4. En deuxième lieu, M. C soutient que la ministre n'a pas précisé le déroulement de la procédure interne de licenciement dans sa décision en litige. Toutefois, il résulte des termes mêmes de la décision du 7 juillet 2021 que l'autorité administrative a précisé les éléments de droit et les circonstances de fait qui ont fondé la décision autorisant le licenciement de M. C pour motif disciplinaire. En outre, contrairement à ce que soutient le requérant, et eu égard à l'absence d'irrégularité concernant la procédure interne de licenciement suivie par la société Alliade Habitat, la ministre n'avait pas à décrire, dans sa décision attaquée, l'ensemble de cette procédure. Par suite, le moyen tiré de l'insuffisante motivation, sur ce point, de la décision autorisant le licenciement doit être écarté. Au surplus, il ne ressort pas davantage des pièces versées au dossier que la ministre aurait omis d'examiner la procédure interne de licenciement diligentée par l'employeur.
5. En troisième lieu, aux termes de l'article L. 1332-4 du code du travail : " Aucun fait fautif ne peut donner lieu à lui seul à l'engagement de poursuites disciplinaires au-delà d'un délai de deux mois à compter du jour où l'employeur en a eu connaissance, à moins que ce fait ait donné lieu dans le même délai à l'exercice de poursuites pénales ". Il résulte de ces dispositions, d'une part, que ce délai commence à courir lorsque l'employeur a une pleine connaissance de la réalité, de la nature et de l'ampleur des faits reprochés au salarié protégé et, d'autre part, que lorsque les faits reprochés caractérisent un comportement fautif continu, ou réitéré du salarié, le point de départ du délai de deux mois correspond à la date du dernier manquement constaté par l'employeur.

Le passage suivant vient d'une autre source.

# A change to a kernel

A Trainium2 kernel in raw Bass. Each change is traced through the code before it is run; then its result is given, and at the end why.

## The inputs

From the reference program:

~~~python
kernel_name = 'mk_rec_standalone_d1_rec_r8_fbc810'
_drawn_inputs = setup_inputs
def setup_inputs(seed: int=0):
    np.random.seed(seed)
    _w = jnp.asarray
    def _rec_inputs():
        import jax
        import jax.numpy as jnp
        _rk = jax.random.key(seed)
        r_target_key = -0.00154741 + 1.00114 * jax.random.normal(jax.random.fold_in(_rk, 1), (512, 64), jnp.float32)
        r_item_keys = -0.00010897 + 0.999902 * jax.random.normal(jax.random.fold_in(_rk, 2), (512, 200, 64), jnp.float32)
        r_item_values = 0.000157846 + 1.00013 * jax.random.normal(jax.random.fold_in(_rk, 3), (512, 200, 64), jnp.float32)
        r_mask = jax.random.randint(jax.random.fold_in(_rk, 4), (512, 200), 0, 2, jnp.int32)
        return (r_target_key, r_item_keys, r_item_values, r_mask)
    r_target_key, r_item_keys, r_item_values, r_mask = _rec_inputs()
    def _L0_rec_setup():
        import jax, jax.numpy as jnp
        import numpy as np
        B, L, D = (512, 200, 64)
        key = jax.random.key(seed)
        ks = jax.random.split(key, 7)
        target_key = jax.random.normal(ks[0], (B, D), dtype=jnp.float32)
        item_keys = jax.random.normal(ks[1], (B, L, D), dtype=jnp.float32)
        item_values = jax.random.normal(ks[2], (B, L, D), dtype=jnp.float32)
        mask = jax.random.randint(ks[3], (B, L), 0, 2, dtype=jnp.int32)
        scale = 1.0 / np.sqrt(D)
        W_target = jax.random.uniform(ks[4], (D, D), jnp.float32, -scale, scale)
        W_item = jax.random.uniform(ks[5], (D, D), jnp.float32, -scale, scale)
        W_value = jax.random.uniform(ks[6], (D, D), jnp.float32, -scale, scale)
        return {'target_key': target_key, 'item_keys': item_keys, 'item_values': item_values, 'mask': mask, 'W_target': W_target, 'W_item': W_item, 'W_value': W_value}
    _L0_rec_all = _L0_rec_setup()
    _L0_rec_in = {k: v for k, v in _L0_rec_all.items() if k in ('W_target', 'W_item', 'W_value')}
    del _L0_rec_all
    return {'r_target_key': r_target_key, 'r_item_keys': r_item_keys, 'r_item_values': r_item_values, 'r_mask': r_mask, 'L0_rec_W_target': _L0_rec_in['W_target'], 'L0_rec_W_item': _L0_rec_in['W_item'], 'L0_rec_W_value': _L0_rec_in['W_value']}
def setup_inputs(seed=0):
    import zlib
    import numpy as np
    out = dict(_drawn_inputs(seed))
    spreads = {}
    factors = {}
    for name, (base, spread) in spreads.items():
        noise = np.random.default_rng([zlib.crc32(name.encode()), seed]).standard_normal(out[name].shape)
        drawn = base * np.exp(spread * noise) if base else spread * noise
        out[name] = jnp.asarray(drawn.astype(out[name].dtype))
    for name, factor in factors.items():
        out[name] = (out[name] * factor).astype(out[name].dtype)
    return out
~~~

6. Il ressort des pièces du dossier que les 12 et 13 décembre 2019, deux salariées de l'entreprise ont dénoncé auprès de la direction générale du bailleur social, les agissements de M. C, considérés comme des actes constitutifs de harcèlement sexuel, perpétrés au cours des années 2018 et 2019. Il est constant qu'une enquête interne a alors été diligentée par l'employeur, dont les conclusions ont été rendues à la société Alliade Habitat le 10 janvier 2020, date à laquelle cette dernière a eu pleine connaissance de la réalité, de la nature et de l'ampleur de ces faits, au sens des dispositions cites au point précédent. Ainsi, il ne ressort des pièces du dossier ni que la société Alliade Habitat aurait eu une connaissance exacte et complète des faits reprochés avant qu'ils n'aient été formellement dénoncés les 12 et 13 décembre 2019, ni que l'enquête interne diligentée au cours du mois de décembre n'aurait pas été nécessaire pour apprécier leur nature et leur ampleur. Dès lors, contrairement à ce que soutient M. C, en le convoquant, le 13 janvier 2020, à un entretien préalable au licenciement, la société Alliade Habitat a fait une exacte application des dispositions citées au point 5. Par suite, c'est à bon droit que la ministre du travail a pu considérer que les faits en cause n'étaient pas prescrits.
7. En quatrième lieu, M. C conteste la matérialité des faits qui lui sont reprochés. Il ressort néanmoins des pièces du dossier, notamment des témoignages des deux salariées concernées, dont la véracité n'est pas utilement contredite, corroborés également par des récits concordants, émanant d'autres membres de la société Alliade Habitat, que Mme D et Mme B, alors placées sous l'autorité hiérarchique de M. C, ont fait l'objet de propos déplacés et non professionnels de la part de leur chef de service ainsi que de gestes à connotation sexuelle. Il ressort en effet des pièces du dossier que M. C n'a eu de cesse, au cours des années 2018 et 2019, d'adresser par " sms " des messages insistants, intrusifs, et à connotation sexuelle à Mme D, la questionnant sur sa vie privée et sur son conjoint, et la complimentant sur son aspect physique, et de chercher à créer des situations de forte proximité avec elle, en particulier au cours de déplacements professionnels, générant ainsi à son égard une situation intimidante, gênante, et déplacée, mais aussi une contrainte, dans un contexte hiérarchique dont il ne pouvait, eu égard à sa position professionnelle, ignorer les effets. En outre, il ressort des témoignages et de l'enquête diligentée en décembre 2019 par la société Alliade Habitat, dont M. C se borne au demeurant à réfuter les constats sans apporter aucun élément tangible à l'appui de ses affirmations, que le requérant a caressé Mme B sur les épaules et les cheveux et l'a saluée à plusieurs reprises en caressant la paume de ses mains, l'interrogeant par ailleurs sur sa vie amoureuse et privée, ou la complimentant sur son physique, de sorte que la salariée a été contrainte de le repousser verbalement. A cet égard, l'ensemble des évènements relatés au cours de cette enquête sont des agissements matériellement établis, qui revêtent un caractère répété, sur deux années, et représentent des actes constitutifs de harcèlement sexuel, contrairement à ce que soutient le requérant. Dans ces conditions, le moyen tiré de l'absence de matérialité des faits ne peut qu'être écarté.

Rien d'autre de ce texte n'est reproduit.